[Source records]
------------------------------------------------

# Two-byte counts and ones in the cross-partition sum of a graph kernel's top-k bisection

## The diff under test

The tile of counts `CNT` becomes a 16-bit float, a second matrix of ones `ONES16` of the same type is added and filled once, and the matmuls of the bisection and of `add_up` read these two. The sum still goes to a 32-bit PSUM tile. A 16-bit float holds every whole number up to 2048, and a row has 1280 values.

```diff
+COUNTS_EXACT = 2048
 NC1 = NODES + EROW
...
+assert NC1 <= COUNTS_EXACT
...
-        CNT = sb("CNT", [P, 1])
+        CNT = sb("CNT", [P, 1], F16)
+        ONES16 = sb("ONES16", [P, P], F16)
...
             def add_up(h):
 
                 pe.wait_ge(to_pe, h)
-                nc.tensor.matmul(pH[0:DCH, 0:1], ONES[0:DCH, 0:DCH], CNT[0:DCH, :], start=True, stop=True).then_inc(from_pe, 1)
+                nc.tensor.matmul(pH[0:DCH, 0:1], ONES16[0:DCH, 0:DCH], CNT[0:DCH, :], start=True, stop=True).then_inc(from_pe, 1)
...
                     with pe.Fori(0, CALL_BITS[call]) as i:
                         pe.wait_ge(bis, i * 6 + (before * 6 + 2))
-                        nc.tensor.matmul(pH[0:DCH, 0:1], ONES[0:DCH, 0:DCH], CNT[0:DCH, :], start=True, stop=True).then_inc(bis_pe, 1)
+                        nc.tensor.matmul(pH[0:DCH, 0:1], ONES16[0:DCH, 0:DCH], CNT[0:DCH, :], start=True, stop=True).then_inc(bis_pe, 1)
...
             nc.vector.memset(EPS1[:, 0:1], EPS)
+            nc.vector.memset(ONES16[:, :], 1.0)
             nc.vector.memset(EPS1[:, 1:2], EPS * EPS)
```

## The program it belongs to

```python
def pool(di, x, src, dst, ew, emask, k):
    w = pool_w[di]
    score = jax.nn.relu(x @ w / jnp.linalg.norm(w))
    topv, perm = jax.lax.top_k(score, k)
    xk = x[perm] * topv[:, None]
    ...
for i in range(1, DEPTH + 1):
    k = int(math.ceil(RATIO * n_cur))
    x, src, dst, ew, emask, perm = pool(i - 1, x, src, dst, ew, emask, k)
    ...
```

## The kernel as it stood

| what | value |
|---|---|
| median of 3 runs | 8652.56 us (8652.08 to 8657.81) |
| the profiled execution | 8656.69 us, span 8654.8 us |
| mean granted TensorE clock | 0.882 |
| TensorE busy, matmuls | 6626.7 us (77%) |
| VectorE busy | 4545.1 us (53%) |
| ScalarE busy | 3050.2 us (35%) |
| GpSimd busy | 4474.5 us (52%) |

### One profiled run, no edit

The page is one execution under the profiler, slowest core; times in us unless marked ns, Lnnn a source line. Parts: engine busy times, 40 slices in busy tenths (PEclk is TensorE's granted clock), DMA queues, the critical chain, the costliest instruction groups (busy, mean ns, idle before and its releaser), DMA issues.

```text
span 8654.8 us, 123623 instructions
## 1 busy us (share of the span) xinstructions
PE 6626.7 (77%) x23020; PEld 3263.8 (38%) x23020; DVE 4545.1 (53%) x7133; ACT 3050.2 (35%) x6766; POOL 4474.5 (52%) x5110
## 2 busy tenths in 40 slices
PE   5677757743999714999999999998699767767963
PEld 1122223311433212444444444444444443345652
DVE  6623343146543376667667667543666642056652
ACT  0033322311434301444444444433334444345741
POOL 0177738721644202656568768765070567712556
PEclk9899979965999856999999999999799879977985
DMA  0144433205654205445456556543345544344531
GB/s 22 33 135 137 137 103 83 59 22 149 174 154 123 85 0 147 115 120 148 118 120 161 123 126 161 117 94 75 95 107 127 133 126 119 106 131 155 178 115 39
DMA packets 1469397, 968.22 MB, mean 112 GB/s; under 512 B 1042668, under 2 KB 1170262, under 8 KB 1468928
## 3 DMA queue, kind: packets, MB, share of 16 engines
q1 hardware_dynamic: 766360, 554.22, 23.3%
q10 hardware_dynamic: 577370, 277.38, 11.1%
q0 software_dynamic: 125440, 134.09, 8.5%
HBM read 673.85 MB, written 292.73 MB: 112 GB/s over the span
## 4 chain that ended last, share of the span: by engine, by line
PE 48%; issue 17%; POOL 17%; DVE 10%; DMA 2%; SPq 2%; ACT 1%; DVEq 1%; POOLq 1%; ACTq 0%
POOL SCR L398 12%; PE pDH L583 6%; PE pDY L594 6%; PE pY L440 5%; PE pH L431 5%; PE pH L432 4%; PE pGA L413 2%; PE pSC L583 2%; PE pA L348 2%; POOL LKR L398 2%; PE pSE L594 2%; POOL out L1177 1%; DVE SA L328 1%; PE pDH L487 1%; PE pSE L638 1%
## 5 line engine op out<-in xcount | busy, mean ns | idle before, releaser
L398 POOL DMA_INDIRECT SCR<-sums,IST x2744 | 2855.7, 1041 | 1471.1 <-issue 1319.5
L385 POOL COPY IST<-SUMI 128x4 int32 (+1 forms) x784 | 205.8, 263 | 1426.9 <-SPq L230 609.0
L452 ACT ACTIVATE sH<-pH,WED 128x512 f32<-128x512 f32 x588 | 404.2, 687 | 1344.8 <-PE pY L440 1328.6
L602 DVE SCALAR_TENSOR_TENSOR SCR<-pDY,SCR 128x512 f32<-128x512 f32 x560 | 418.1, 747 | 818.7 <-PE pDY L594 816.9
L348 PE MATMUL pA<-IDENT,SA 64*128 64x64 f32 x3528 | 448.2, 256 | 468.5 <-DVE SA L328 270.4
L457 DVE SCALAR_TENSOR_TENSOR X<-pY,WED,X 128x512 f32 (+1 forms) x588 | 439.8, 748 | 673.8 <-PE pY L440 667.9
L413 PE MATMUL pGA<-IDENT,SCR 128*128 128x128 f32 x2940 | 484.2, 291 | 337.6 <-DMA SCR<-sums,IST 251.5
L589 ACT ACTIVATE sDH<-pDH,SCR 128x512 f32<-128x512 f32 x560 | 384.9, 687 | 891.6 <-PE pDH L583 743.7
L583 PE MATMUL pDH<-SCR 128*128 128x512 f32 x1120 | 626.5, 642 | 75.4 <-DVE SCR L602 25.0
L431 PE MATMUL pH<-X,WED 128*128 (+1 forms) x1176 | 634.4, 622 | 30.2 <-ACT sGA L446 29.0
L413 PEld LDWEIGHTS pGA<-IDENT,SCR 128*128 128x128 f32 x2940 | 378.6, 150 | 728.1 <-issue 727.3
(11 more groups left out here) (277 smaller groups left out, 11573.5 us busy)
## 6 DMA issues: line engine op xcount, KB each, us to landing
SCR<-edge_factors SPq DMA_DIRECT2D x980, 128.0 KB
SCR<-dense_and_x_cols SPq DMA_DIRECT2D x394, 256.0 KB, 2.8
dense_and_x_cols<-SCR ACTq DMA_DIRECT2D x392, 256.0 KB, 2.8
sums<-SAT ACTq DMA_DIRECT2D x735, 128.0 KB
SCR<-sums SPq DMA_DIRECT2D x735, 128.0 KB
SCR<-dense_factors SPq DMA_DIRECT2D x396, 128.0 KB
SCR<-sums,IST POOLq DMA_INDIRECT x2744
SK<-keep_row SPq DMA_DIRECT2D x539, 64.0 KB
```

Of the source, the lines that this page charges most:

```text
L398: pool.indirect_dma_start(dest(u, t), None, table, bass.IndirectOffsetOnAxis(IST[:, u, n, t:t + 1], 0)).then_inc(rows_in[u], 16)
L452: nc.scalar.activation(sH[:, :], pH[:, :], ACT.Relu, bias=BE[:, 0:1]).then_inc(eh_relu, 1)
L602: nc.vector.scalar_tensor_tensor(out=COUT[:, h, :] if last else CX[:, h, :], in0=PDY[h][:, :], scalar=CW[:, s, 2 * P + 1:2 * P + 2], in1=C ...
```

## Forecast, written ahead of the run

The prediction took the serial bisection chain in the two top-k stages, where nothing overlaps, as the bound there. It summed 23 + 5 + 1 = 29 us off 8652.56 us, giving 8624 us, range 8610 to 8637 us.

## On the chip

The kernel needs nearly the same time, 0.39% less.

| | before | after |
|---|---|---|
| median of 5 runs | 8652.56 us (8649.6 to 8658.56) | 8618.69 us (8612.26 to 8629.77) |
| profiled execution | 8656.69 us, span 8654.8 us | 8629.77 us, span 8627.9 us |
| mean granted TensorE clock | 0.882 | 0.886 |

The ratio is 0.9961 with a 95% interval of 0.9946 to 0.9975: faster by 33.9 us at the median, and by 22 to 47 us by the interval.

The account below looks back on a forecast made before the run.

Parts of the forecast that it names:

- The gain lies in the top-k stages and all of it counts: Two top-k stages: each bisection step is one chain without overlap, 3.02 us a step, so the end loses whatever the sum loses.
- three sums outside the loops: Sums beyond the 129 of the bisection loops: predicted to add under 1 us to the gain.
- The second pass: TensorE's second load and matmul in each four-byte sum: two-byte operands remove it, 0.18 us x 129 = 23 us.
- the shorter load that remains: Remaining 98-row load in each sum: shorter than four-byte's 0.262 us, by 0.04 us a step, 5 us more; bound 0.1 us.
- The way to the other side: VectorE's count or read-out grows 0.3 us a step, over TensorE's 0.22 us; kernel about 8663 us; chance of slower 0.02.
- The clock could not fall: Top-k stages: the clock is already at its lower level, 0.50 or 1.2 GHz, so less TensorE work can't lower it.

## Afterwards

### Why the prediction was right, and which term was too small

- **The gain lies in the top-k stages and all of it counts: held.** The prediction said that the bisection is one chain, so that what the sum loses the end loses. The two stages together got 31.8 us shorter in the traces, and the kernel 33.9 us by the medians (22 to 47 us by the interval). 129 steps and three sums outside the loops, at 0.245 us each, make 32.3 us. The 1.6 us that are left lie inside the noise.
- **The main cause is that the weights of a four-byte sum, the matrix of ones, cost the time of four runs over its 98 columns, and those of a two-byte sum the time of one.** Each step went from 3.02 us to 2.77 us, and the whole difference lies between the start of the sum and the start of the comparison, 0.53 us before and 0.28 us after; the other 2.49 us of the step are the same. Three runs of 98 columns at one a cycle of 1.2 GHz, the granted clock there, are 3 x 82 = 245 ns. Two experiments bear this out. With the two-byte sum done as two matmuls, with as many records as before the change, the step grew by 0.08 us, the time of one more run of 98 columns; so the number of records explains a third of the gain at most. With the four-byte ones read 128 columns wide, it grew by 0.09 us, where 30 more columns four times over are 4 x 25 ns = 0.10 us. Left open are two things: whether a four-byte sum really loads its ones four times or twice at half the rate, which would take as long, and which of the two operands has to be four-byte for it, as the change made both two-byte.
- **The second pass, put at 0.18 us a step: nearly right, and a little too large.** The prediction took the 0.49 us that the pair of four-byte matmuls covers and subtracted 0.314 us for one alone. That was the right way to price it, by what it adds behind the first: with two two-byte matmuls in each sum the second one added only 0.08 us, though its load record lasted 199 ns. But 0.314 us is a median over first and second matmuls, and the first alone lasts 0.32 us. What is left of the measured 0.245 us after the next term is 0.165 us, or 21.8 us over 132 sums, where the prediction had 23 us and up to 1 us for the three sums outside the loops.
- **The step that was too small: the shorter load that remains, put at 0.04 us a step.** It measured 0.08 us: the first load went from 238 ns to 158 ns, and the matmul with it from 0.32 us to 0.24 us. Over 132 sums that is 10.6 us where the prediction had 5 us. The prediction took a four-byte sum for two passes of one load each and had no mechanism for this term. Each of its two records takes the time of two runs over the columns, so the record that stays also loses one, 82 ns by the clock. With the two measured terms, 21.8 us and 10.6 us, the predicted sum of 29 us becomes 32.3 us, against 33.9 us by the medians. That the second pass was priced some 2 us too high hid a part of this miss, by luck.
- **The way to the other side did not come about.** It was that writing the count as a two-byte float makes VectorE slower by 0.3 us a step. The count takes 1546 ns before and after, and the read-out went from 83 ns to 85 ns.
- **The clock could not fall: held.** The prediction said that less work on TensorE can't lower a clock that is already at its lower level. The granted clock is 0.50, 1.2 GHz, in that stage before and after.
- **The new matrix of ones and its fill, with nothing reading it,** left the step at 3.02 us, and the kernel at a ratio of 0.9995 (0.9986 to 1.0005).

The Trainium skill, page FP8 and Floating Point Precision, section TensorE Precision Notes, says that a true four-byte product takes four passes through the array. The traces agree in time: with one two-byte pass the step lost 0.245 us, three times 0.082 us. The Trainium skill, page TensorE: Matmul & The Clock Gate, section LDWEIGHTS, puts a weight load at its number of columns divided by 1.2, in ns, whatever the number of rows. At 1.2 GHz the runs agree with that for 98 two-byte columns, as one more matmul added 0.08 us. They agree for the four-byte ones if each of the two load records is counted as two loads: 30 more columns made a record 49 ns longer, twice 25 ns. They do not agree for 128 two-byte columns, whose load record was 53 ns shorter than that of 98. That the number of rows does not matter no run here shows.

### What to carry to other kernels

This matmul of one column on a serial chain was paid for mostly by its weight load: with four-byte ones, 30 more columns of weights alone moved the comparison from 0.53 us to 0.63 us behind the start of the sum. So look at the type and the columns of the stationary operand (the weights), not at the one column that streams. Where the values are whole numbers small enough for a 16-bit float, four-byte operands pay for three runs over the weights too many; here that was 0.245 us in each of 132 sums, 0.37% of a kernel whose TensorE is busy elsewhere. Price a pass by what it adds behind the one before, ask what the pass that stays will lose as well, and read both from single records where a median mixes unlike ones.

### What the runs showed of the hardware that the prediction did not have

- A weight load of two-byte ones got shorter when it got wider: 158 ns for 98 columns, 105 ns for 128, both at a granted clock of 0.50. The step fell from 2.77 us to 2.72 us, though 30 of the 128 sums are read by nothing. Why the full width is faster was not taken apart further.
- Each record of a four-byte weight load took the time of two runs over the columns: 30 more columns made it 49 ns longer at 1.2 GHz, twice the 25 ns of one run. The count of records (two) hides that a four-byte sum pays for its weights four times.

------------------------------------------------

TASK PROMPT - Tally the lines above that contain the word "emask", and reply with only the number.

RESULT FOR THIS TASK - 2